A “participação do administrado” é o primeiro eixo.

A participação do administrado revela-se essencial na tarefa de tornar mais transparente e legítima a atuação dos poderes públicos. Na verdade, a gestão democrática e participativa no exercício da Administração Pública é um traço estruturante de uma reforma administrativa que se preocupa com a inclusão dos cidadãos na construção do Estado de Direito.

A relação de colaboração entre a Administração e o administrado, a inclusão do administrado e a comunicação constituem o segundo eixo.

Na verdade, outro aspecto importante que merece ser salientado, na senda da transparência do setor público consiste na ampliação dos canais de comunicação e de colaboração na relação administrado-Administração.
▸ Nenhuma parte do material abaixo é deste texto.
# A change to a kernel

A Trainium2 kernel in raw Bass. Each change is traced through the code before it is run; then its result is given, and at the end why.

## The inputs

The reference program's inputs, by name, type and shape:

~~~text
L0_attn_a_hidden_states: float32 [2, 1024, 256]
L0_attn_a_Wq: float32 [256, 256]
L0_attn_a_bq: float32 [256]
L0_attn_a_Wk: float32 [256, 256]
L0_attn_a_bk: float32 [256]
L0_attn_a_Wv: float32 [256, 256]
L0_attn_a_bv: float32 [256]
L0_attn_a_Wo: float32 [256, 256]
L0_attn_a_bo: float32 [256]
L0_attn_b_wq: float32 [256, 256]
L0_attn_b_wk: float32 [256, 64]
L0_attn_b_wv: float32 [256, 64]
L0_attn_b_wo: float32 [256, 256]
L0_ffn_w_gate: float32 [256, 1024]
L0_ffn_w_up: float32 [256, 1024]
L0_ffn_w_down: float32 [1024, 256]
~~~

Por outra banda, a dotação dos serviços públicos de uma organização procedimental estribada pela legalidade, boa-fé, imparcialidade e participação ativa e permanente do administrado reveste-se da maior pertinência nesta matéria.
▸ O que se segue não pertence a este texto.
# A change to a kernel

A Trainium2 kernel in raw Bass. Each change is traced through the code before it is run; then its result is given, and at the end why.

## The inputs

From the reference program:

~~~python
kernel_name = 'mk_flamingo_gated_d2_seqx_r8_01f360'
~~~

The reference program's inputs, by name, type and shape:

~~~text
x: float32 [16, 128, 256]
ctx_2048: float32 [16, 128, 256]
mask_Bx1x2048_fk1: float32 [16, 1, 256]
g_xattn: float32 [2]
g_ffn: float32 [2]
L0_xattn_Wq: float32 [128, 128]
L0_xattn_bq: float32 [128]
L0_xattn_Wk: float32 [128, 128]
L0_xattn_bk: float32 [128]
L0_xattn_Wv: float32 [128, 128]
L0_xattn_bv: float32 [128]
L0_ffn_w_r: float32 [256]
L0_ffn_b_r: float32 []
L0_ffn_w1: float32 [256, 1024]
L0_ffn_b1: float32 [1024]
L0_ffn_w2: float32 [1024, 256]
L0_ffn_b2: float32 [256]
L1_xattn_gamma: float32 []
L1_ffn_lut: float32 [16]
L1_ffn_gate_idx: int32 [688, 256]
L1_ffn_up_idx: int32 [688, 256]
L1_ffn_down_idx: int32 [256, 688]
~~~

Colocamos, pois, uma especial ênfase no valor da inclusão do administrado2 na governança pública, na “construção” da missão de “interesse público” a qual, de resto, vai de encontro aos ensejos constitucionais.

A Constituição da República Portuguesa contempla no seu art. 2.º, in fine, a implementação da “democracia participativa” e no seu art. 9.º, al. c), assume que é tarefa fundamental do Estado “defender a democracia política, assegurar e incentivar a participação democrática dos cidadãos na resolução dos problemas nacionais”, o que implica necessariamente a intervenção ativa do cidadão na sociedade e no Estado.

Sendo a Constituição, a lei fundamental o padrão conformador de conduta jurídica e social de todas as entidades públicas, entidades privadas e cidadãos, revela-se obrigatório o cumprimento integral e pleno dos respectivos ditames e preceitos.

A Administração Eletrônica e as novas tecnologias de informação são o terceiro eixo.

Atualmente existe uma nova realidade social, de informação e de conhecimento fundado no saber e desenvolvimento, tecnológicos. Neste contexto, as novas tecnologias de informação desempenham um papel fulcral na organização e atividade administrativas.

O “e-government” (governo eletrônico) constitui um verdadeiro pilar na demanda por um modelo de governança transparente, através da partilha de dados e de divulgação de informação sobre a atuação dos poderes públicos, facilitando o já mencionado escrutínio público e sindicância legal.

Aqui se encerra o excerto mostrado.